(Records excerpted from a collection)
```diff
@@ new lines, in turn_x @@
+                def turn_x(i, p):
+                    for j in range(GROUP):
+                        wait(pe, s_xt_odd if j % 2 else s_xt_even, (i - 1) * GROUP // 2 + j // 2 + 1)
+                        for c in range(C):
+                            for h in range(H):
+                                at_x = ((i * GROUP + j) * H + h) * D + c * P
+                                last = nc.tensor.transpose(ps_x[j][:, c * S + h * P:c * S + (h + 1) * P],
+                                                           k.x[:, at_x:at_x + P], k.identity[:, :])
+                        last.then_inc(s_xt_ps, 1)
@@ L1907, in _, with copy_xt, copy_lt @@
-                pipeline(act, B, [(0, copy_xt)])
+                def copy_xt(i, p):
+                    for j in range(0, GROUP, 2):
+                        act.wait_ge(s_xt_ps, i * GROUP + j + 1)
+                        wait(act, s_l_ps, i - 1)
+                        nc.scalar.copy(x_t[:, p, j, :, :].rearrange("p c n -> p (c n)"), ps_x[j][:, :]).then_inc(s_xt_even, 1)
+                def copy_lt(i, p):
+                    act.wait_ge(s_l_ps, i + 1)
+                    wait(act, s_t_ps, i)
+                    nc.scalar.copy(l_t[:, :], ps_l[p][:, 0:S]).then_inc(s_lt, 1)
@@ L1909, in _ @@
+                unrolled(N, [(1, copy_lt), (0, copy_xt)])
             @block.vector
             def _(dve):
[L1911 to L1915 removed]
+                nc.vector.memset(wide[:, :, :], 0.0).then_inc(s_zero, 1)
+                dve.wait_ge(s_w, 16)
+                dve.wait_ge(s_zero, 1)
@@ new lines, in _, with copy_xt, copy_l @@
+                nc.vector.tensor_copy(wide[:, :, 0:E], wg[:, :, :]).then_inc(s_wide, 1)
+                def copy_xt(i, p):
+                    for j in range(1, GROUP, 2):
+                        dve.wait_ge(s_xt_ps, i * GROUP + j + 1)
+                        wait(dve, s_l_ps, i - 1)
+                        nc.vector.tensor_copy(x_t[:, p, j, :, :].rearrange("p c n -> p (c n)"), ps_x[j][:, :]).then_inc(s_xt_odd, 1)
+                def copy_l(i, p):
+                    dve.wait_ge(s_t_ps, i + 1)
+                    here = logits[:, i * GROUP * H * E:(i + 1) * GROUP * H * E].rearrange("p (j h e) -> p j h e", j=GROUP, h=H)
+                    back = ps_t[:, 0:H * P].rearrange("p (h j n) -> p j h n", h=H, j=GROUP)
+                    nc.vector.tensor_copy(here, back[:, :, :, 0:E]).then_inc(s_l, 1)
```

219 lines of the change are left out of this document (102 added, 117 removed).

_What you need to do_:
An exact copy of every line above is what this asks for.

_Exercise result_:
```diff
@@ new lines, in turn_x @@
+                def turn_x(i, p):
+                    for j in range(GROUP):
+                        wait(pe, s_xt_odd if j % 2 else s_xt_even, (i - 1) * GROUP // 2 + j // 2 + 1)
+                        for c in range(C):
+                            for h in range(H):
+                                at_x = ((i * GROUP + j) * H + h) * D + c * P
+                                last = nc.tensor.transpose(ps_x[j][:, c * S + h * P:c * S + (h + 1) * P],
+                                                           k.x[:, at_x:at_x + P], k.identity[:, :])
+                        last.then_inc(s_xt_ps, 1)
@@ L1907, in _, with copy_xt, copy_lt @@
-                pipeline(act, B, [(0, copy_xt)])
+                def copy_xt(i, p):
+                    for j in range(0, GROUP, 2):
+                        act.wait_ge(s_xt_ps, i * GROUP + j + 1)
+                        wait(act, s_l_ps, i - 1)
+                        nc.scalar.copy(x_t[:, p, j, :, :].rearrange("p c n -> p (c n)"), ps_x[j][:, :]).then_inc(s_xt_even, 1)
+                def copy_lt(i, p):
+                    act.wait_ge(s_l_ps, i + 1)
+                    wait(act, s_t_ps, i)
+                    nc.scalar.copy(l_t[:, :], ps_l[p][:, 0:S]).then_inc(s_lt, 1)
@@ L1909, in _ @@
+                unrolled(N, [(1, copy_lt), (0, copy_xt)])
             @block.vector
             def _(dve):
[L1911 to L1915 removed]
+                nc.vector.memset(wide[:, :, :], 0.0).then_inc(s_zero, 1)
+                dve.wait_ge(s_w, 16)
+                dve.wait_ge(s_zero, 1)
@@ new lines, in _, with copy_xt, copy_l @@
+                nc.vector.tensor_copy(wide[:, :, 0:E], wg[:, :, :]).then_inc(s_wide, 1)
+                def copy_xt(i, p):
+                    for j in range(1, GROUP, 2):
+                        dve.wait_ge(s_xt_ps, i * GROUP + j + 1)
+                        wait(dve, s_l_ps, i - 1)
+                        nc.vector.tensor_copy(x_t[:, p, j, :, :].rearrange("p c n -> p (c n)"), ps_x[j][:, :]).then_inc(s_xt_odd, 1)
+                def copy_l(i, p):
+                    dve.wait_ge(s_t_ps, i + 1)
+                    here = logits[:, i * GROUP * H * E:(i + 1) * GROUP * H * E].rearrange("p (j h e) -> p j h e", j=GROUP, h=H)
+                    back = ps_t[:, 0:H * P].rearrange("p (h j n) -> p j h n", h=H, j=GROUP)
+                    nc.vector.tensor_copy(here, back[:, :, :, 0:E]).then_inc(s_l, 1)
```

219 lines of the change are left out of this document (102 added, 117 removed).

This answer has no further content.